Multi-Level Methods & QM/MM Partitioning

AutoFragment provides comprehensive support for multi-level computational methods, including ONIOM-style calculations and QM/MM partitioning. This module enables sophisticated treatment of large molecular systems by dividing them into regions treated with different levels of theory.

Overview

Multi-level methods allow you to:

  • Define computational layers with different methods and basis sets

  • Partition systems into QM/MM regions with automatic boundary detection

  • Position link atoms at covalent boundaries using g-factor approaches

  • Generate point charges for electrostatic embedding

  • Create ONIOM input for Gaussian and GAMESS

Quick Start

Basic QM/MM Partitioning

from autofragment.partitioners import (
    QMMMPartitioner,
    AtomSelection,
    DistanceSelection,
)

# Define QM region by explicit atom indices
selection = AtomSelection(atom_indices={0, 1, 2, 3, 4})

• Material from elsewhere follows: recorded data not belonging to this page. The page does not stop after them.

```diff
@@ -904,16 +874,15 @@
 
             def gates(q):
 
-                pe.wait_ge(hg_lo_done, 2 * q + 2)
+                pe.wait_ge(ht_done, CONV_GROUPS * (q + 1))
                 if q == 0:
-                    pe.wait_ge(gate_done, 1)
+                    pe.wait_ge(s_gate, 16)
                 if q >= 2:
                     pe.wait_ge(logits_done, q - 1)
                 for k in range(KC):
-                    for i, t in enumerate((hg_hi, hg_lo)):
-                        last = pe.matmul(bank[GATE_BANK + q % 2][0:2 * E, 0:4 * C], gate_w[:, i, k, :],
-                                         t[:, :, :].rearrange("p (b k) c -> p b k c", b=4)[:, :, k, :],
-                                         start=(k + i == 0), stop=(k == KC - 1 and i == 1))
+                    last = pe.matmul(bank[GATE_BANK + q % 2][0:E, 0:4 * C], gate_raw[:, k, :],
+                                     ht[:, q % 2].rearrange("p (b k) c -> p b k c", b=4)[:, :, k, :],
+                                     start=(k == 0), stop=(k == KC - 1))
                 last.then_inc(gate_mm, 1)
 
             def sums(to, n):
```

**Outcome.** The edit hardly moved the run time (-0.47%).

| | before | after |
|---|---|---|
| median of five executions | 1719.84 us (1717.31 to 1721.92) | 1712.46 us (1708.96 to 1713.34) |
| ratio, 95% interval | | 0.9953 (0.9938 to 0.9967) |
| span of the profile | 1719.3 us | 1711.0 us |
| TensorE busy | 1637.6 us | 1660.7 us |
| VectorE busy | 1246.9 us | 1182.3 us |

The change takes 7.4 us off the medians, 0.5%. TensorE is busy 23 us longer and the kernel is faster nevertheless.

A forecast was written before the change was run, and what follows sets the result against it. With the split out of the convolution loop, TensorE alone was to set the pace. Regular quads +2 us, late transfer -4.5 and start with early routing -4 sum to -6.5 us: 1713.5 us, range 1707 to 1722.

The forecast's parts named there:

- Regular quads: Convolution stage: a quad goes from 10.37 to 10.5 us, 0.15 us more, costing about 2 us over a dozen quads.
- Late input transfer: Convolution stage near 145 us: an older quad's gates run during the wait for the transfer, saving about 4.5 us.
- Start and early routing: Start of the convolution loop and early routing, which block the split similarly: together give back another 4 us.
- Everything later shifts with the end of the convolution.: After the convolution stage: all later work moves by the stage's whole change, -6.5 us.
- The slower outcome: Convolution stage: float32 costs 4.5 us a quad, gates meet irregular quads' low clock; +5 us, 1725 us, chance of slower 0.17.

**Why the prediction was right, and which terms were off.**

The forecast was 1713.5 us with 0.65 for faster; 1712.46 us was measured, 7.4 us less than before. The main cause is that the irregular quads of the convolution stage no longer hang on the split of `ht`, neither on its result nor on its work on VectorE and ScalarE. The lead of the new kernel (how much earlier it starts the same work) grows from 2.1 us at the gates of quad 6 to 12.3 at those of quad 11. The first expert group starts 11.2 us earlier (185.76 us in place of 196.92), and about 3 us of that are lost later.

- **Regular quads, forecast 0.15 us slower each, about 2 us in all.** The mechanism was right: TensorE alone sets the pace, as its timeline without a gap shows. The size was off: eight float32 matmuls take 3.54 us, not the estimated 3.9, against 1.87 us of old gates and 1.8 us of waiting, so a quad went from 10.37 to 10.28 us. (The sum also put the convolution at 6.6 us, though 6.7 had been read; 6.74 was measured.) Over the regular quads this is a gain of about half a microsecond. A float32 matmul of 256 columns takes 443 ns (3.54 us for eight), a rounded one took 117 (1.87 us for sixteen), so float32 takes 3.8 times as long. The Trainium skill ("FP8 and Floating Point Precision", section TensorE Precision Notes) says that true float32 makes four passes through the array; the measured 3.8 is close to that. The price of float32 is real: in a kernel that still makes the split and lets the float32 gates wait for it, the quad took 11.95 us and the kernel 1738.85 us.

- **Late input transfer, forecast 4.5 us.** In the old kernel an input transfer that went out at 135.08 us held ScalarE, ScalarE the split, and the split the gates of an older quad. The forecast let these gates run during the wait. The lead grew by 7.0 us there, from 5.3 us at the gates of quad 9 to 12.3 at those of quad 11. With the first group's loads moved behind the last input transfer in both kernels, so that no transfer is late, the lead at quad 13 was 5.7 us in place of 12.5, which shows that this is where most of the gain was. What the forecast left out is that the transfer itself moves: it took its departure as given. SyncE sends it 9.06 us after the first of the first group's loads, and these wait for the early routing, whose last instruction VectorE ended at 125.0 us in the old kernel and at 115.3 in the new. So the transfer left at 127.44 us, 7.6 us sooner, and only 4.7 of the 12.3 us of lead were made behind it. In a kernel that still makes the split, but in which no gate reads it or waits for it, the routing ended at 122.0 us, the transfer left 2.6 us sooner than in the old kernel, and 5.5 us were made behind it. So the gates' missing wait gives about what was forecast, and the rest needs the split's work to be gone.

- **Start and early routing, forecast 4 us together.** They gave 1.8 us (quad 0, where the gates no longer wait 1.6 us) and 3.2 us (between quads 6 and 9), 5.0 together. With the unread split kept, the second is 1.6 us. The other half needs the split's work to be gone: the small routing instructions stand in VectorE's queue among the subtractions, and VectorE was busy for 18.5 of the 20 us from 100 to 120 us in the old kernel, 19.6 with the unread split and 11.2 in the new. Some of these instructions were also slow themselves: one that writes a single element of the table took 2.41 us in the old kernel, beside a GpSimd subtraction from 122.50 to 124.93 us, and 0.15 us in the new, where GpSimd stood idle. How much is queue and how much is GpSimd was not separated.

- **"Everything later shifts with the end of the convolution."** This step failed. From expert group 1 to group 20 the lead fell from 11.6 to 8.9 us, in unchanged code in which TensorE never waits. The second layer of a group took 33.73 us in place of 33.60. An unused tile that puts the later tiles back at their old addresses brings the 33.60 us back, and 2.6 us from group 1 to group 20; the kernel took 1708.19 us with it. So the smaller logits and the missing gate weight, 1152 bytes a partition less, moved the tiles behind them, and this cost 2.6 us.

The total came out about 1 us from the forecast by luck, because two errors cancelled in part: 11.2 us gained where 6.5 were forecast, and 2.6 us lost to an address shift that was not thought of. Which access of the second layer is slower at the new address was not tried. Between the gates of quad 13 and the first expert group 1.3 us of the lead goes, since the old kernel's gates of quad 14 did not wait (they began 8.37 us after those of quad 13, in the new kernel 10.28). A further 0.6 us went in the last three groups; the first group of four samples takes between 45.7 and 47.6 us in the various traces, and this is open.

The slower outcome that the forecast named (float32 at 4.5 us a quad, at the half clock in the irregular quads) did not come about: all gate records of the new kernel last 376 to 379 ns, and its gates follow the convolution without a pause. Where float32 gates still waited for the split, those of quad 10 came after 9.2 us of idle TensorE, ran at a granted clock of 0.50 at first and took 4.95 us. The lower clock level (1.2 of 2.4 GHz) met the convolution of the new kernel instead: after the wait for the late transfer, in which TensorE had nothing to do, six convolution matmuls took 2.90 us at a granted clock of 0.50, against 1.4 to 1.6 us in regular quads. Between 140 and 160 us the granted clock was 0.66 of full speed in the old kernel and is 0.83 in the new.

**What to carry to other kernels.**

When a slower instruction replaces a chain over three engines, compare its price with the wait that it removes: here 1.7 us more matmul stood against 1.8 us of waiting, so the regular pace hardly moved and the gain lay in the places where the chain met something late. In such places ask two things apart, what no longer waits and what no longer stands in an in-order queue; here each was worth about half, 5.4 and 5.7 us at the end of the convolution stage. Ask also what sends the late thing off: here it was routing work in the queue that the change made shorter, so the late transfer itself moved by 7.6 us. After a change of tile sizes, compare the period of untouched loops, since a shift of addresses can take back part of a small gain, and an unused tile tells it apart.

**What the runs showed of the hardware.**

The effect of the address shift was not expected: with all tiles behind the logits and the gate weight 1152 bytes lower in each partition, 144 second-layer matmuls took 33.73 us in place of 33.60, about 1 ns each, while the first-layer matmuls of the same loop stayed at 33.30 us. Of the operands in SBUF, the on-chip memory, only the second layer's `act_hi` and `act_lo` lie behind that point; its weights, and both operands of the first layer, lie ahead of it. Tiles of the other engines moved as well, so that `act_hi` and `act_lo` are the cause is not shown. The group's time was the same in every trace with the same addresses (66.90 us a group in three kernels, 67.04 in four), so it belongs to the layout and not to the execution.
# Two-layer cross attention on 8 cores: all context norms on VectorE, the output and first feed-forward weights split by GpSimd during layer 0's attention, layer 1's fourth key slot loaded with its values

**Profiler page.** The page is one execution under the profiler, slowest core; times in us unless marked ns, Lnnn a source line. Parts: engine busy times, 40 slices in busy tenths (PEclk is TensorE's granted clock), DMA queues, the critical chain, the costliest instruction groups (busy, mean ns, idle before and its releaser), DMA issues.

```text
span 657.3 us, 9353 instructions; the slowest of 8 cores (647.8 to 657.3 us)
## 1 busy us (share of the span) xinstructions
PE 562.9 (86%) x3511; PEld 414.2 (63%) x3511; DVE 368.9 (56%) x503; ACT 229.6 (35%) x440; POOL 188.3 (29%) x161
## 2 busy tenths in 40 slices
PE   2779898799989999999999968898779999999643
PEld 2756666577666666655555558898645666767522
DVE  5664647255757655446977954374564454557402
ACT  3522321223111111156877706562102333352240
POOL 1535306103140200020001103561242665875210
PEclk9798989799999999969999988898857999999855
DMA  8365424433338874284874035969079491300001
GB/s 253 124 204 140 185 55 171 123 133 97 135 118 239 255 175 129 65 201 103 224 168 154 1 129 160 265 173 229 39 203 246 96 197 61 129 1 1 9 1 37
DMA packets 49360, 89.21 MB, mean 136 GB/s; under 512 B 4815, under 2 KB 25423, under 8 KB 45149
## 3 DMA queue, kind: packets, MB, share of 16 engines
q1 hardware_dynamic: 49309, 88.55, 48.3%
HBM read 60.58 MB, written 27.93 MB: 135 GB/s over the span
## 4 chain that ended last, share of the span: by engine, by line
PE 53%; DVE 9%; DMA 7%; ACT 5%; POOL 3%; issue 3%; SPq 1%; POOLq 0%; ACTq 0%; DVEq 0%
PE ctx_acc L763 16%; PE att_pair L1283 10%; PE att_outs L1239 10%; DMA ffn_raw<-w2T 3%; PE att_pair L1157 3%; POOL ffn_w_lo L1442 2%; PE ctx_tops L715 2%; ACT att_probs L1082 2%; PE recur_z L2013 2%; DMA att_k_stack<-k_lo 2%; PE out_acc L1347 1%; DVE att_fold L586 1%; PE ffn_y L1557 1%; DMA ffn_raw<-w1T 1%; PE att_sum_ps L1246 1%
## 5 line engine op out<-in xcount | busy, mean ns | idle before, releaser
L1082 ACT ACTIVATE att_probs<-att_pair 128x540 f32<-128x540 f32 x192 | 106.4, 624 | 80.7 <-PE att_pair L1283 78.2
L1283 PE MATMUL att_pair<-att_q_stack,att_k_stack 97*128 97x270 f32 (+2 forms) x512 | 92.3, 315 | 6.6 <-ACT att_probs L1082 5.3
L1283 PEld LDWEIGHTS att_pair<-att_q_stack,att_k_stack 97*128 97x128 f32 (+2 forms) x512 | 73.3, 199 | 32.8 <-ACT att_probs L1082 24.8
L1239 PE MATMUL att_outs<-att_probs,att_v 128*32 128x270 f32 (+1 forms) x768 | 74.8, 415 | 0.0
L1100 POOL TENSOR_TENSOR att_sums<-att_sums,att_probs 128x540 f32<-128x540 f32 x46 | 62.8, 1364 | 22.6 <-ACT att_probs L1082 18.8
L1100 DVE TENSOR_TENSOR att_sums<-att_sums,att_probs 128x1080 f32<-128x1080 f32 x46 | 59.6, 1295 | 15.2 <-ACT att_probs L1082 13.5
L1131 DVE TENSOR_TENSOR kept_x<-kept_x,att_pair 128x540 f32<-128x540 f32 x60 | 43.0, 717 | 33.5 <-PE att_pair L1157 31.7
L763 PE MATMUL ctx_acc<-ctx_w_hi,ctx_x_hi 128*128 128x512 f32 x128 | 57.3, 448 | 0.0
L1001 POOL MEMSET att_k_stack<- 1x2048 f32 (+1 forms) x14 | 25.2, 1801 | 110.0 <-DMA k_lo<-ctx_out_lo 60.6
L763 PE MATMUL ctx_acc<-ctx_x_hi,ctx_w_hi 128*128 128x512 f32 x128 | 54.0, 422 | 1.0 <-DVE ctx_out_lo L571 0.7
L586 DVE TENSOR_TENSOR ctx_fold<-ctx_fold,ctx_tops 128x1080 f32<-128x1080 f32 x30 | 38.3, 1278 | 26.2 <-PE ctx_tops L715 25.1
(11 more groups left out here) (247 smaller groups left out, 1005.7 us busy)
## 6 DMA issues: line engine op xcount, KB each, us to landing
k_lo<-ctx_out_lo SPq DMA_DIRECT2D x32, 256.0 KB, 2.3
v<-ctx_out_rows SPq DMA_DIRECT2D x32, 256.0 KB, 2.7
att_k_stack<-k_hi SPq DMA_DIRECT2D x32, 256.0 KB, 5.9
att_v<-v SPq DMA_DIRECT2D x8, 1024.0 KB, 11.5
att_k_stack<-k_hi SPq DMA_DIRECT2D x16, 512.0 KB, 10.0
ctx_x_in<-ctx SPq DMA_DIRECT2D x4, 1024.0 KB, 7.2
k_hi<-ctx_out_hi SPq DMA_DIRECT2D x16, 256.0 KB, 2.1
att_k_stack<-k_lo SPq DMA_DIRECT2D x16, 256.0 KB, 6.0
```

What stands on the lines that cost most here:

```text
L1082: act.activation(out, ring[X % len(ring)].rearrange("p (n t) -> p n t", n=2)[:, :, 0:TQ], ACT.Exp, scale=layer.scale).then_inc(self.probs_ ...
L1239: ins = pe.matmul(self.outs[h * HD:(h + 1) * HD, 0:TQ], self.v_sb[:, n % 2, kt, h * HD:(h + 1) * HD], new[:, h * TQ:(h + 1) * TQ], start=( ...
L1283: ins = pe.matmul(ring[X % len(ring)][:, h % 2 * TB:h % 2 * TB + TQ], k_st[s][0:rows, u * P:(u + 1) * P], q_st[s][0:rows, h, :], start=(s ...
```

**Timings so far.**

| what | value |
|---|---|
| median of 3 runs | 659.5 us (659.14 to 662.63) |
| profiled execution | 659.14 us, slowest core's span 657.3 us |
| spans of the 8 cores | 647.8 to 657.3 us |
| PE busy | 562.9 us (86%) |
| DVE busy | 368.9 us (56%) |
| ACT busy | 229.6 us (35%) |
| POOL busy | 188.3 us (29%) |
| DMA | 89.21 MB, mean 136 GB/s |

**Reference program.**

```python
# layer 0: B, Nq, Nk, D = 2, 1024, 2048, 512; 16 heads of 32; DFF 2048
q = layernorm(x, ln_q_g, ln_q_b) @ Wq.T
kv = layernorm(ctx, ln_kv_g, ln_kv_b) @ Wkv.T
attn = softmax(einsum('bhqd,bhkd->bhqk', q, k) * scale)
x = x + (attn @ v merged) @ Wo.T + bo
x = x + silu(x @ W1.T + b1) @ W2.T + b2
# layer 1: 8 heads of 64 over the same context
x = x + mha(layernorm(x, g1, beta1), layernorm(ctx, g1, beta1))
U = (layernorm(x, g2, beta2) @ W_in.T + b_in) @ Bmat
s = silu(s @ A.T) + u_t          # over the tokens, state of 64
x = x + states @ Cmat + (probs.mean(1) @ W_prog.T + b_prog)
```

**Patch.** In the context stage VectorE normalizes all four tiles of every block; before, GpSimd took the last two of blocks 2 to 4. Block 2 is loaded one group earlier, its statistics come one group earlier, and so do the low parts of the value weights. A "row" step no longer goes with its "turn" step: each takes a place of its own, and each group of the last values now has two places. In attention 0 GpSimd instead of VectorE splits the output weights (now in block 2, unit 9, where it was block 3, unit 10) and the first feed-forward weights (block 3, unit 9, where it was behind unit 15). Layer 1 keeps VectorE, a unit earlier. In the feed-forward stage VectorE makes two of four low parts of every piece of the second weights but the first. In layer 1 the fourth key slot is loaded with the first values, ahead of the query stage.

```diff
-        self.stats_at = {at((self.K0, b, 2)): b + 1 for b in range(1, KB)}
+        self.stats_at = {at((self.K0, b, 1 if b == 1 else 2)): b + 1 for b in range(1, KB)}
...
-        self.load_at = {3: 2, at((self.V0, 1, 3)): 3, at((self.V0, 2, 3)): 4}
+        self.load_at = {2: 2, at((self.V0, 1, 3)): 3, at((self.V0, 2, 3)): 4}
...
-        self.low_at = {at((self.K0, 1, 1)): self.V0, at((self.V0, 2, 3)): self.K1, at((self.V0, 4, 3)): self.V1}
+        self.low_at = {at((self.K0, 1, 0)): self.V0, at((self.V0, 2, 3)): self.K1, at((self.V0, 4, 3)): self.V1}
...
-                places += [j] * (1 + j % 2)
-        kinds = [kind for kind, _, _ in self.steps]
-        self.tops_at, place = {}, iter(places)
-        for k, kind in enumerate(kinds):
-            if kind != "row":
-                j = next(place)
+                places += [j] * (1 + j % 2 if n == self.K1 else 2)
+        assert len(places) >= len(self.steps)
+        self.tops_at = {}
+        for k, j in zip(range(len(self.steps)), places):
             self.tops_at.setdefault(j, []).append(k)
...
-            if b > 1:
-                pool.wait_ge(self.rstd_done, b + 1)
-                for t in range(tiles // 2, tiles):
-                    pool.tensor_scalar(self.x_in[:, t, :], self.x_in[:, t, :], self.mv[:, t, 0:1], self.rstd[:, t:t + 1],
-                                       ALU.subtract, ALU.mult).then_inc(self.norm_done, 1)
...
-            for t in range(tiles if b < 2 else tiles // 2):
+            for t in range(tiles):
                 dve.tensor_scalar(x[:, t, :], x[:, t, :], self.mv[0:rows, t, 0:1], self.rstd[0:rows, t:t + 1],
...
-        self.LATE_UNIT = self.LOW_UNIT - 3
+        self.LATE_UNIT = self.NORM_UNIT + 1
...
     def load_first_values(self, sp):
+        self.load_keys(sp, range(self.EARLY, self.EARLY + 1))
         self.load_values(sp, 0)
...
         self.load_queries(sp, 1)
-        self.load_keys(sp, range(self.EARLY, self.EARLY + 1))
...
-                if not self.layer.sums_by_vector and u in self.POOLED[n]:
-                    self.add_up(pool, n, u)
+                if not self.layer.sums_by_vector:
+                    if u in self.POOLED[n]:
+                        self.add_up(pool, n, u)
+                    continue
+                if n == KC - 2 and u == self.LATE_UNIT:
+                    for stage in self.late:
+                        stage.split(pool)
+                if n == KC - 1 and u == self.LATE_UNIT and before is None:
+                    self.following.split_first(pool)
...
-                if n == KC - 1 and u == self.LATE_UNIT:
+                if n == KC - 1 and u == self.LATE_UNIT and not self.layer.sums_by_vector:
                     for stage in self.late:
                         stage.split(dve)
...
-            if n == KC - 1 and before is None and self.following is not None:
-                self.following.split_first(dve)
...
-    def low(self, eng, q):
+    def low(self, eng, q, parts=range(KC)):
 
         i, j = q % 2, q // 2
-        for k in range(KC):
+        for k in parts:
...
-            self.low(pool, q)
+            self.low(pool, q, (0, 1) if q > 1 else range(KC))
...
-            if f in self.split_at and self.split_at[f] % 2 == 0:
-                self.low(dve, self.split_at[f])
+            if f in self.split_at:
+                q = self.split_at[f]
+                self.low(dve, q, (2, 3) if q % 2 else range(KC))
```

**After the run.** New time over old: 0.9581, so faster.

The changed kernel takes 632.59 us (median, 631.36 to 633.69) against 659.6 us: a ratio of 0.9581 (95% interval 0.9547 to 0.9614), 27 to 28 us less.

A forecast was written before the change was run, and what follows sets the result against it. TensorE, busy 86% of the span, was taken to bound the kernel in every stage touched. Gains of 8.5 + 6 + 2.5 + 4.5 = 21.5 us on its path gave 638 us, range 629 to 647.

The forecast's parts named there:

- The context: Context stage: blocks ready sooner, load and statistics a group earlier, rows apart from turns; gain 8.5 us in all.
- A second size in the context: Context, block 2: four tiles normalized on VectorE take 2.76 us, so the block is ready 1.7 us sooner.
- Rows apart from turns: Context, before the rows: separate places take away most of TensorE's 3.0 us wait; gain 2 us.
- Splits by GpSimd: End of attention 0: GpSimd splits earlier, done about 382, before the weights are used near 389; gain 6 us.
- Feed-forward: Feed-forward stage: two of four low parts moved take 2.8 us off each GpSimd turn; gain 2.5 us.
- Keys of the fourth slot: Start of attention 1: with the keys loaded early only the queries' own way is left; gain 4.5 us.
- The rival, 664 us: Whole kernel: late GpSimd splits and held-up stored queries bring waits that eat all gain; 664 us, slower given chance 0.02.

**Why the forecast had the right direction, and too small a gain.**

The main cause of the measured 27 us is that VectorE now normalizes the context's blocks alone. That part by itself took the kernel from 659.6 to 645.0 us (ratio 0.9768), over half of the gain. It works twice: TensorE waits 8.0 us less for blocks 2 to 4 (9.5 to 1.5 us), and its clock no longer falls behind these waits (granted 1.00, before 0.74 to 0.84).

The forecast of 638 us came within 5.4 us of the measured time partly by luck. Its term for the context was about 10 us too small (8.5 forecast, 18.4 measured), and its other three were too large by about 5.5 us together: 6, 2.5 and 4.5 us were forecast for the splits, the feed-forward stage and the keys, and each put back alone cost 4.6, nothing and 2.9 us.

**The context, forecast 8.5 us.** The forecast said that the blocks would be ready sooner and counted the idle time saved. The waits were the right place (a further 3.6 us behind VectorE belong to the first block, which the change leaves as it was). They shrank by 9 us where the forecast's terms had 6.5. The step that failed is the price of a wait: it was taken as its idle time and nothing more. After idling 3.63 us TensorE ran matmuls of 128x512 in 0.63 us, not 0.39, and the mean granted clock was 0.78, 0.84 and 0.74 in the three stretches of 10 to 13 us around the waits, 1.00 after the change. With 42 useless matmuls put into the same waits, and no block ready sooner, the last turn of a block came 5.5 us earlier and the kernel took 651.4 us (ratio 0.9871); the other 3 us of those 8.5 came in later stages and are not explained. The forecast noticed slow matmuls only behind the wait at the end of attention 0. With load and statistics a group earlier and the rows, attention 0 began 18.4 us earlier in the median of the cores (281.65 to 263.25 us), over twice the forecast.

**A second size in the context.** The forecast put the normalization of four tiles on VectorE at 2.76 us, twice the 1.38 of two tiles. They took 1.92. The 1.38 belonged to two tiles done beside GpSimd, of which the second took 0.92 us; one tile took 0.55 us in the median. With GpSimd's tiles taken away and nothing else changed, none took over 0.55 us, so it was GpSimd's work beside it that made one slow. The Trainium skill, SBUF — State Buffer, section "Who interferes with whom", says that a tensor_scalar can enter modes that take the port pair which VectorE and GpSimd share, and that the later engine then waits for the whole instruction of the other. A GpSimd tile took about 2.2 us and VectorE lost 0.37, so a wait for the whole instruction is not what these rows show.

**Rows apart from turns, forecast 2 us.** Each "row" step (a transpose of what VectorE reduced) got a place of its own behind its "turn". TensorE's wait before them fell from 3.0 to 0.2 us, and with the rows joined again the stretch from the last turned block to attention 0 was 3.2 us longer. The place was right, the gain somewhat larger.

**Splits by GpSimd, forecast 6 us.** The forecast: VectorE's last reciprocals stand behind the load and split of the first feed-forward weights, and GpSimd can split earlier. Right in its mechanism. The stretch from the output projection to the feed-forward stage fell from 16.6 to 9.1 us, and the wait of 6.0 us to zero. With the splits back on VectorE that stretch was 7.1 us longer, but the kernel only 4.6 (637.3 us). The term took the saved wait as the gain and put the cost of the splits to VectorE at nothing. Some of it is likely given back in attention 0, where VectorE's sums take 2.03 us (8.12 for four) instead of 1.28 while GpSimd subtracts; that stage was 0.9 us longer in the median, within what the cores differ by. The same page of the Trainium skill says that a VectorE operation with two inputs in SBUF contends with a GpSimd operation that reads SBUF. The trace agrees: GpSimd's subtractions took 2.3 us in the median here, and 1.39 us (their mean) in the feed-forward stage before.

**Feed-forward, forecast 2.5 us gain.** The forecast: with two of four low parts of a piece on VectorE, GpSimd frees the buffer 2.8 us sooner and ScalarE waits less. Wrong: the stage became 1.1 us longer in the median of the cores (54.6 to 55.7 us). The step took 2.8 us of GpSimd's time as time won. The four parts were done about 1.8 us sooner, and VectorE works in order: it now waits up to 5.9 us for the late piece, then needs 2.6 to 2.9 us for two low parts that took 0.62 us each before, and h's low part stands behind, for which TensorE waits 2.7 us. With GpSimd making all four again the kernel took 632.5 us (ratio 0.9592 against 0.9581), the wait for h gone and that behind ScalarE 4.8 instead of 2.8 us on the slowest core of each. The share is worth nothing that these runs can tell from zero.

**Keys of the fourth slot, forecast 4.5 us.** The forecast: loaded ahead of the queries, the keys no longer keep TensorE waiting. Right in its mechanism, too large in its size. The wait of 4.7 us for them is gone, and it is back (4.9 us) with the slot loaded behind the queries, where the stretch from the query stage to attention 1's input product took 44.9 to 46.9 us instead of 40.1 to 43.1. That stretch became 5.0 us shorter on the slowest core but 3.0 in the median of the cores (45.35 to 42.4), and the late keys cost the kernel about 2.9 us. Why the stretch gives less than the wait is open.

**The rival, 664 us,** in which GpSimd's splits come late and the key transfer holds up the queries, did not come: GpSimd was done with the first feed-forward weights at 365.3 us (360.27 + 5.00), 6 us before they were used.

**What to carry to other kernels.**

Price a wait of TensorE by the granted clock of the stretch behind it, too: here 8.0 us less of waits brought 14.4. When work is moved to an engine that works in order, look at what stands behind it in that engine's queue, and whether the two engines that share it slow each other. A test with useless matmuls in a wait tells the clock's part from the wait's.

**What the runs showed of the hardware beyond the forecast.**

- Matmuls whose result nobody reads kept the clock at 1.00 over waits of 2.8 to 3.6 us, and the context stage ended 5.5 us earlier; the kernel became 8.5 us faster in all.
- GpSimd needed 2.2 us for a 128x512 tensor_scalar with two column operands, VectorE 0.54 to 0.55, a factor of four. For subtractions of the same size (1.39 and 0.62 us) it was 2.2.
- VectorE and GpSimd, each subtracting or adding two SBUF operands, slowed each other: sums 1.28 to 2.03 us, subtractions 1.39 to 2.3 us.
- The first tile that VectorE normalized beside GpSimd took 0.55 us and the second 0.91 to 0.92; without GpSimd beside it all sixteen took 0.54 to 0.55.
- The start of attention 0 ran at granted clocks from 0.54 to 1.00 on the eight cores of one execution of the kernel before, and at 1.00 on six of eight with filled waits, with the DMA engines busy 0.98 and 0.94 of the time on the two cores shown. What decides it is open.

# Create partitioner with buffer region
partitioner = QMMMPartitioner(
    qm_selection=selection,
    buffer_radius=5.0,  # Angstrom
    link_scheme="hydrogen"
)

# Partition molecules
result = partitioner.partition(molecules)

# Access regions
print(f"QM atoms: {result.qm_atoms}")
print(f"Buffer atoms: {result.buffer_atoms}")
print(f"MM atoms: {result.mm_atoms}")
print(f"Link atoms: {len(result.link_atoms)}")

ONIOM Calculations

from autofragment.multilevel import ONIOMScheme

# Parse from Gaussian-style string
scheme = ONIOMScheme.from_string("ONIOM(B3LYP/6-31G*:UFF)")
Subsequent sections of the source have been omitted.